> **Stored data entries**:
****

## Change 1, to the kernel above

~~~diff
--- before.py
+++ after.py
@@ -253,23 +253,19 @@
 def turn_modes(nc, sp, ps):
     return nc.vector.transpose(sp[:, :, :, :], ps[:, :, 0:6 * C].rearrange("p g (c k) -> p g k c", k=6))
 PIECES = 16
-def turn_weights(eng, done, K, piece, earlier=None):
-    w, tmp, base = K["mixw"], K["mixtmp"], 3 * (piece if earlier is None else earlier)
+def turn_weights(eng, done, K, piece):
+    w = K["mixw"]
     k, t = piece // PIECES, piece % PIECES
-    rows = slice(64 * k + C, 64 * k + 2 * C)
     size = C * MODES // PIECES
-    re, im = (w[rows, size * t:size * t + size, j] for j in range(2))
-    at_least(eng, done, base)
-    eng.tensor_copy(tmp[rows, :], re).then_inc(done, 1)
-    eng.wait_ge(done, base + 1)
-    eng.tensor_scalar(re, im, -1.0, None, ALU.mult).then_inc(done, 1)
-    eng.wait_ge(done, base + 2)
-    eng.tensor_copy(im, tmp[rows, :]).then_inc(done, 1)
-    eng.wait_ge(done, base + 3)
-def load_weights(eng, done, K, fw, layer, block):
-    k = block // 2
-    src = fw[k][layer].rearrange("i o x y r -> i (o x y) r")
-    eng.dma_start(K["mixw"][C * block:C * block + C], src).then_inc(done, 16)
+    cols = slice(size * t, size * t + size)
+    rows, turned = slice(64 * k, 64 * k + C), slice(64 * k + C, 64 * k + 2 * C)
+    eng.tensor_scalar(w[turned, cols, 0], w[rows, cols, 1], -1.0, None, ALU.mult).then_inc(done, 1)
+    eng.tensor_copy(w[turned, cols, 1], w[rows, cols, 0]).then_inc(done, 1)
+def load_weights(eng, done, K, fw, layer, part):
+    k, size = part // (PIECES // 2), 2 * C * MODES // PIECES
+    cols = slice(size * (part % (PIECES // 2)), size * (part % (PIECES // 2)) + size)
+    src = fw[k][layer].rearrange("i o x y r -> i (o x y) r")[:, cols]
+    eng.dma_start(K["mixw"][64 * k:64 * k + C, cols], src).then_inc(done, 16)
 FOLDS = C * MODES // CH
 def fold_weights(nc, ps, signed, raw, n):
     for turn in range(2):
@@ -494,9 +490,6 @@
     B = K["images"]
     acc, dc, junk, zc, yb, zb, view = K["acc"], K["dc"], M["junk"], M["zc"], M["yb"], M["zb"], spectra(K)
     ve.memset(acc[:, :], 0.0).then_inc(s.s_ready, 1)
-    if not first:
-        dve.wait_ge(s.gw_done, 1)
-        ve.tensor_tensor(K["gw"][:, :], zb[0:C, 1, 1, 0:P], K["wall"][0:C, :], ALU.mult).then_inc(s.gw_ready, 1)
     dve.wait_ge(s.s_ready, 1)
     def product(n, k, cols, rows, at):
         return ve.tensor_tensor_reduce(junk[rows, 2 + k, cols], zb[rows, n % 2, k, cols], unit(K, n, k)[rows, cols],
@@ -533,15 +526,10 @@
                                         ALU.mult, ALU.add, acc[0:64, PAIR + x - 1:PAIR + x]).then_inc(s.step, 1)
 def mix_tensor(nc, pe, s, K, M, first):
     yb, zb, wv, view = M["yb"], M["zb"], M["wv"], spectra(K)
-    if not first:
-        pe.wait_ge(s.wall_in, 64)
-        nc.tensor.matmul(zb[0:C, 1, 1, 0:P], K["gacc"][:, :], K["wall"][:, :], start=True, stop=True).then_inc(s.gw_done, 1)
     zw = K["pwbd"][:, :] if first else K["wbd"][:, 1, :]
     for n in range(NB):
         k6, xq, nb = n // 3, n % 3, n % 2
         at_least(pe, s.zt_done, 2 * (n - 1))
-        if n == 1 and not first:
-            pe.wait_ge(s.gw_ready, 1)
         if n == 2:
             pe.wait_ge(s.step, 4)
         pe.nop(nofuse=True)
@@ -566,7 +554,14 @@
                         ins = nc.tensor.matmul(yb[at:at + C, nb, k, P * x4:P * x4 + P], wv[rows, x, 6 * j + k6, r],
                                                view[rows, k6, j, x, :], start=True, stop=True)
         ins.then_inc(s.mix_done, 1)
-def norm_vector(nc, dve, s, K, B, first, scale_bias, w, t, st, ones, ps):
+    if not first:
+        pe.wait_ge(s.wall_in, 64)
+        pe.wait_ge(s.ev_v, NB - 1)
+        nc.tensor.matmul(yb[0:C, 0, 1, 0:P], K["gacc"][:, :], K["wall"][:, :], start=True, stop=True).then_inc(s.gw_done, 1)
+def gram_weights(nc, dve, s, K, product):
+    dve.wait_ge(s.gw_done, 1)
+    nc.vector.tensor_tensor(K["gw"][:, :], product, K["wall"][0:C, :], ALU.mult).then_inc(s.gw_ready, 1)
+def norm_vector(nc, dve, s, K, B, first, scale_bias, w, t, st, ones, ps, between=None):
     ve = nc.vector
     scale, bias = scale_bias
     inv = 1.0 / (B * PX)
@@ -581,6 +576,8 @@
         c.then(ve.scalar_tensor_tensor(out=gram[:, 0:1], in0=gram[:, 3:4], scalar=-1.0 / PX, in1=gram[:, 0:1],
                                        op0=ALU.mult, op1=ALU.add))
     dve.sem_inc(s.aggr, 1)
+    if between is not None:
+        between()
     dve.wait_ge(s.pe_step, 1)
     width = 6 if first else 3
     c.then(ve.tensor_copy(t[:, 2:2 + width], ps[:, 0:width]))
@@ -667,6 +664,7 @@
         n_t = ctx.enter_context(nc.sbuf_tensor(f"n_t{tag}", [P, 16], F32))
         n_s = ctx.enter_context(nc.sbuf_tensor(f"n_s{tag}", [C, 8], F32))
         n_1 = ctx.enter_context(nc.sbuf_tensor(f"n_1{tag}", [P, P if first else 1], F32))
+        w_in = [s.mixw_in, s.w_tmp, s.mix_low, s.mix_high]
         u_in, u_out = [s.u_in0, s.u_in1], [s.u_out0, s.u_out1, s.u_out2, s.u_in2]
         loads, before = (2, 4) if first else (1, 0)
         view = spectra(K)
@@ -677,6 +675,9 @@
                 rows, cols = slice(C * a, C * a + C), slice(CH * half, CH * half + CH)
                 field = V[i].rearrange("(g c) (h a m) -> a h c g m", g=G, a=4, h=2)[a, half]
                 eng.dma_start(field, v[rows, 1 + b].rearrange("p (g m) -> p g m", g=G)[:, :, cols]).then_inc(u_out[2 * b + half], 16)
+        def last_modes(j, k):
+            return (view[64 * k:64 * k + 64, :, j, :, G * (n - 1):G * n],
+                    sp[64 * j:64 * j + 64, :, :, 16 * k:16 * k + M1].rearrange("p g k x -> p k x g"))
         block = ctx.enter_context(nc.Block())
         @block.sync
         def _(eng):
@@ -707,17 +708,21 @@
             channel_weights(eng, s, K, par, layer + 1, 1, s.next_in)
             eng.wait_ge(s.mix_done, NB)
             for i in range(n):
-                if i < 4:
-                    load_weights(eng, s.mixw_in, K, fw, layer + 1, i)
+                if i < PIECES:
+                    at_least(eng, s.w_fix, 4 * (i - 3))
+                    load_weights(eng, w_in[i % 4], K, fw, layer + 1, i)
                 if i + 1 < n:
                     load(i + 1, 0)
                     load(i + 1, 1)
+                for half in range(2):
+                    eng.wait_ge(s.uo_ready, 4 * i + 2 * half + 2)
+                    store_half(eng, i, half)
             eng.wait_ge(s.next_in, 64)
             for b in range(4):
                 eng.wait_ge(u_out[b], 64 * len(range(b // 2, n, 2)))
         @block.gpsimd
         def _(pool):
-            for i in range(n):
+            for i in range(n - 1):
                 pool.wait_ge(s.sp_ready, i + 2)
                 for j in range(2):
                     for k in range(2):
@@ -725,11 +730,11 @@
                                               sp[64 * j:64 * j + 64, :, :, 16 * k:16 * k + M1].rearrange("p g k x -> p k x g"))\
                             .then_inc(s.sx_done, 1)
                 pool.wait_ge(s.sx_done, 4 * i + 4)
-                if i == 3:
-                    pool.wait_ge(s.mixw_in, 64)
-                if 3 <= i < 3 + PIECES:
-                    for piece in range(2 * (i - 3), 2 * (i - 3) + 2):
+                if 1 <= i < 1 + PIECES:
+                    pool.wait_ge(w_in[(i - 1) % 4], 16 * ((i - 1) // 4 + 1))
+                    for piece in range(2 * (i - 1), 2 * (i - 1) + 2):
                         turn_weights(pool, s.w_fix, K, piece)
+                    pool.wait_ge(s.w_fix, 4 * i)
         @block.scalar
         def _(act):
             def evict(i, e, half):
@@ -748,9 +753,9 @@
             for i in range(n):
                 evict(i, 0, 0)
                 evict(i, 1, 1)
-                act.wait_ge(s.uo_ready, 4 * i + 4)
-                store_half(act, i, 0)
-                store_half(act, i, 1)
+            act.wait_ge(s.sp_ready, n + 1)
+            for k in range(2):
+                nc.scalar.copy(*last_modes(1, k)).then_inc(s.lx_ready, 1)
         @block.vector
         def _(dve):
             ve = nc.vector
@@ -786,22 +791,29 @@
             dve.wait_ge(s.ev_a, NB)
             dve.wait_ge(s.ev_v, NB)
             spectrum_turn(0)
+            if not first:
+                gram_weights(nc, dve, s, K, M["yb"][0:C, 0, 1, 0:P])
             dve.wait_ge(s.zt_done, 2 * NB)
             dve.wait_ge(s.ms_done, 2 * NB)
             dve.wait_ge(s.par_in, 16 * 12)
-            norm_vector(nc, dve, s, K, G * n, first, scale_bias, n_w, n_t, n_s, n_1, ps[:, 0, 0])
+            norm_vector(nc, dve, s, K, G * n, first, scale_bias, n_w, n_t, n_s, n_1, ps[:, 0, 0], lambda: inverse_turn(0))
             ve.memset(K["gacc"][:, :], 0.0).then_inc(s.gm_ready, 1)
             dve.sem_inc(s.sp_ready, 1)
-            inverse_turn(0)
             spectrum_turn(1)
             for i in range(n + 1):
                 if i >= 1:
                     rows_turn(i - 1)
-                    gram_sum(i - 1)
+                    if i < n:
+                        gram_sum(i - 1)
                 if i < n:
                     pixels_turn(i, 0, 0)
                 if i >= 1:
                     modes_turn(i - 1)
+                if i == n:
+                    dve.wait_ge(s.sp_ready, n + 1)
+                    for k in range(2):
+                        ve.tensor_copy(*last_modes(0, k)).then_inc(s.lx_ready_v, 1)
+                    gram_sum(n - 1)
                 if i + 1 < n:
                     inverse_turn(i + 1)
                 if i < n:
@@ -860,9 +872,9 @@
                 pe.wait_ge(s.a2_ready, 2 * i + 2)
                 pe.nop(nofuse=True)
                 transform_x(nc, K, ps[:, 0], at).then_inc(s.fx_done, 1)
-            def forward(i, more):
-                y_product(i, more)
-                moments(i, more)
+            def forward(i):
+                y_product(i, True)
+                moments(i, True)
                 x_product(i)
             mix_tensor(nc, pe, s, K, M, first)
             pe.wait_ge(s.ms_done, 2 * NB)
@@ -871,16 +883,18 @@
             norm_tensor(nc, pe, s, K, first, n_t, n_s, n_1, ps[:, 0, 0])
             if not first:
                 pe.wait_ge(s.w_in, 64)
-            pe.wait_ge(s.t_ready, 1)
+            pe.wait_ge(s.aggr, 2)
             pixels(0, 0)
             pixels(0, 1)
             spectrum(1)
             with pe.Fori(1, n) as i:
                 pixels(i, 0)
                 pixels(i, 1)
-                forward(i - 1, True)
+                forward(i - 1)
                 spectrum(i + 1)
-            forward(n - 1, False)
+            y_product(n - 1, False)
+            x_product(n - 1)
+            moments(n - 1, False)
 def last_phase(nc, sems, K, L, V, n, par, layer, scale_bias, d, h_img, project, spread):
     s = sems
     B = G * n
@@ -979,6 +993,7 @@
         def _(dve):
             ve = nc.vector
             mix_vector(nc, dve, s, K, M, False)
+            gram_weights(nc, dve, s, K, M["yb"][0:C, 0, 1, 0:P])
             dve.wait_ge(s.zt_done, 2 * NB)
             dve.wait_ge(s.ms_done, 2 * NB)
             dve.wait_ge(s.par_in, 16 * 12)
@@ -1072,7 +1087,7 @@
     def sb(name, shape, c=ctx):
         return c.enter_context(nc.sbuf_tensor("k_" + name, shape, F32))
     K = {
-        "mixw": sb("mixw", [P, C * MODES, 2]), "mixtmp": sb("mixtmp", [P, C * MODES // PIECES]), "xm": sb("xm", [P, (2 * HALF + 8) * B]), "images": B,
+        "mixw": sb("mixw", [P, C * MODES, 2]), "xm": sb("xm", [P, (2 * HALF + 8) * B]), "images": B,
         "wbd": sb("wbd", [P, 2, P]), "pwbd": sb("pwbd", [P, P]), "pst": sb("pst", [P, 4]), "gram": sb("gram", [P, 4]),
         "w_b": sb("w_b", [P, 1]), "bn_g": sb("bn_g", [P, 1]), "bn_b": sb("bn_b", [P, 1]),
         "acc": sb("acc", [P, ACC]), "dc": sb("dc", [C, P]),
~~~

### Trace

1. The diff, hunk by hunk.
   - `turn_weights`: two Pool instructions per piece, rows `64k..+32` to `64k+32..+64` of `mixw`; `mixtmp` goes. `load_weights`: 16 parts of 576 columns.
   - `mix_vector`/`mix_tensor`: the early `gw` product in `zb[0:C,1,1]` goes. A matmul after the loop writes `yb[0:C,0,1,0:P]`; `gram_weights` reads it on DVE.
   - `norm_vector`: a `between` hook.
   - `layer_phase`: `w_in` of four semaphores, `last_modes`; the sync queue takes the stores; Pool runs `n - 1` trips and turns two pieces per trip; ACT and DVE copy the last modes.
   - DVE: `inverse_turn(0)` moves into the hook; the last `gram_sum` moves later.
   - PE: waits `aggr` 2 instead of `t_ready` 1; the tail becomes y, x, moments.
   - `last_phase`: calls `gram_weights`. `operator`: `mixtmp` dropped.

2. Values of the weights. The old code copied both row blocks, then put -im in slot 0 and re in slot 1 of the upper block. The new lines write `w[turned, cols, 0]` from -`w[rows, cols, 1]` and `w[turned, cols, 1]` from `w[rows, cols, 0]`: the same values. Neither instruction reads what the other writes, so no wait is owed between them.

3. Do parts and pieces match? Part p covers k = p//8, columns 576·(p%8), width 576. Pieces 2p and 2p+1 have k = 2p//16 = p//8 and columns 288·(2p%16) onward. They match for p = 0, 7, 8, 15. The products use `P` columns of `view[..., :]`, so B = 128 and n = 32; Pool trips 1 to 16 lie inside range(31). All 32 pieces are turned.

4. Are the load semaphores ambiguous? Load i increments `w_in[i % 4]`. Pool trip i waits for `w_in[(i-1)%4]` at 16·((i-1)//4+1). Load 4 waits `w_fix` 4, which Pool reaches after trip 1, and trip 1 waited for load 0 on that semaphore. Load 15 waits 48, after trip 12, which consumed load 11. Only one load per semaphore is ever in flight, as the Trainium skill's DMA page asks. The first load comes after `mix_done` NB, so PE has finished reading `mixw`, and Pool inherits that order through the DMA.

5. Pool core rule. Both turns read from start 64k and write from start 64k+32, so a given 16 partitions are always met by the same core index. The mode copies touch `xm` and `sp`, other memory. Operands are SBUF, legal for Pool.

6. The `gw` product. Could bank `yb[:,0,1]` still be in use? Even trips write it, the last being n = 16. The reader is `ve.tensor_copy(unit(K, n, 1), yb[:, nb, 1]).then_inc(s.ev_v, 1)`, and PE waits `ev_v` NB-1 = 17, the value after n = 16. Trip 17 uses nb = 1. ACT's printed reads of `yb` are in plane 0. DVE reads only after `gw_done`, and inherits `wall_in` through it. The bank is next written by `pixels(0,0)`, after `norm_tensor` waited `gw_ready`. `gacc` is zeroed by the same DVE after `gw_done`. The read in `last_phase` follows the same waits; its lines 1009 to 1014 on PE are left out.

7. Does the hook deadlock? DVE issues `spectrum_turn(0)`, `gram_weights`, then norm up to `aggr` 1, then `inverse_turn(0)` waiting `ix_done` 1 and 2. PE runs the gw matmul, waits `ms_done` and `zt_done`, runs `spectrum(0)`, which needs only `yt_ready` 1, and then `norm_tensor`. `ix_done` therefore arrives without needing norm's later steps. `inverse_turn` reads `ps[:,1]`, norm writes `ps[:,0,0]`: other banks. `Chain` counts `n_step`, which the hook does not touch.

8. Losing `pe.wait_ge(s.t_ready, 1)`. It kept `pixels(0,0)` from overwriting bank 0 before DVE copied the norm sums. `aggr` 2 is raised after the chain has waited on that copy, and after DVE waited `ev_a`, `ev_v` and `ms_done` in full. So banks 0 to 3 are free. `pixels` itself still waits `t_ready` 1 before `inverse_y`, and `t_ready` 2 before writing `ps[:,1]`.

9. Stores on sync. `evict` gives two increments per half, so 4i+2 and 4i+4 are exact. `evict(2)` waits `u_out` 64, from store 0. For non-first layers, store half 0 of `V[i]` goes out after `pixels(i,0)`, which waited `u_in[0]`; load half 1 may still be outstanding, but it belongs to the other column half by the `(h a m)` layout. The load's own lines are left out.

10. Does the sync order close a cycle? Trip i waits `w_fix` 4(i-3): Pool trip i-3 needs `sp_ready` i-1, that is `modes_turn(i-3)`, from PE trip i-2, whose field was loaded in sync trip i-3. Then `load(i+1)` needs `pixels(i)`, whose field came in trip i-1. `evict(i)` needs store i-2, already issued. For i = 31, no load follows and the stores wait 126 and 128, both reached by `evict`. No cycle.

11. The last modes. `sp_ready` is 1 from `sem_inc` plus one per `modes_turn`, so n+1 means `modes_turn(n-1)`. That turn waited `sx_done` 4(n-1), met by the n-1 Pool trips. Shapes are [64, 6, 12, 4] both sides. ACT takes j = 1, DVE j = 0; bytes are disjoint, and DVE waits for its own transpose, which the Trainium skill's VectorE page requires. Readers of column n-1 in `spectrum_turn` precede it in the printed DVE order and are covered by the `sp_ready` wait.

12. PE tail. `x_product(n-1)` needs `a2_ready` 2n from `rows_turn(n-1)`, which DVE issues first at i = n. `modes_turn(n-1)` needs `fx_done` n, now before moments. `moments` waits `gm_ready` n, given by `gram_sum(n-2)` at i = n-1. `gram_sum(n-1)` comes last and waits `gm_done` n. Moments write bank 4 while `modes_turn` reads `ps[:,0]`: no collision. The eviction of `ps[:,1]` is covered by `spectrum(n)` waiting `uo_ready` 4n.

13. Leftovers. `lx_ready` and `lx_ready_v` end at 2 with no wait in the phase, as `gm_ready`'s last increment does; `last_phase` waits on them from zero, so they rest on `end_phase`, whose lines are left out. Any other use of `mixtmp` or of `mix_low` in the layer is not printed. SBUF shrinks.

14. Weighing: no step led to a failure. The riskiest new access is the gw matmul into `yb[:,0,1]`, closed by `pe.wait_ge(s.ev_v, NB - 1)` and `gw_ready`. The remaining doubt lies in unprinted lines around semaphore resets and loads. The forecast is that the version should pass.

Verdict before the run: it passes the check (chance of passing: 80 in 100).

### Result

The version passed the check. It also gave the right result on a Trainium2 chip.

****

> **What is expected**: In the records above, collect each line with "base".

> **Response to this exercise**:
-    w, tmp, base = K["mixw"], K["mixtmp"], 3 * (piece if earlier is None else earlier)
-    at_least(eng, done, base)
-    eng.wait_ge(done, base + 1)
-    eng.wait_ge(done, base + 2)
-    eng.wait_ge(done, base + 3)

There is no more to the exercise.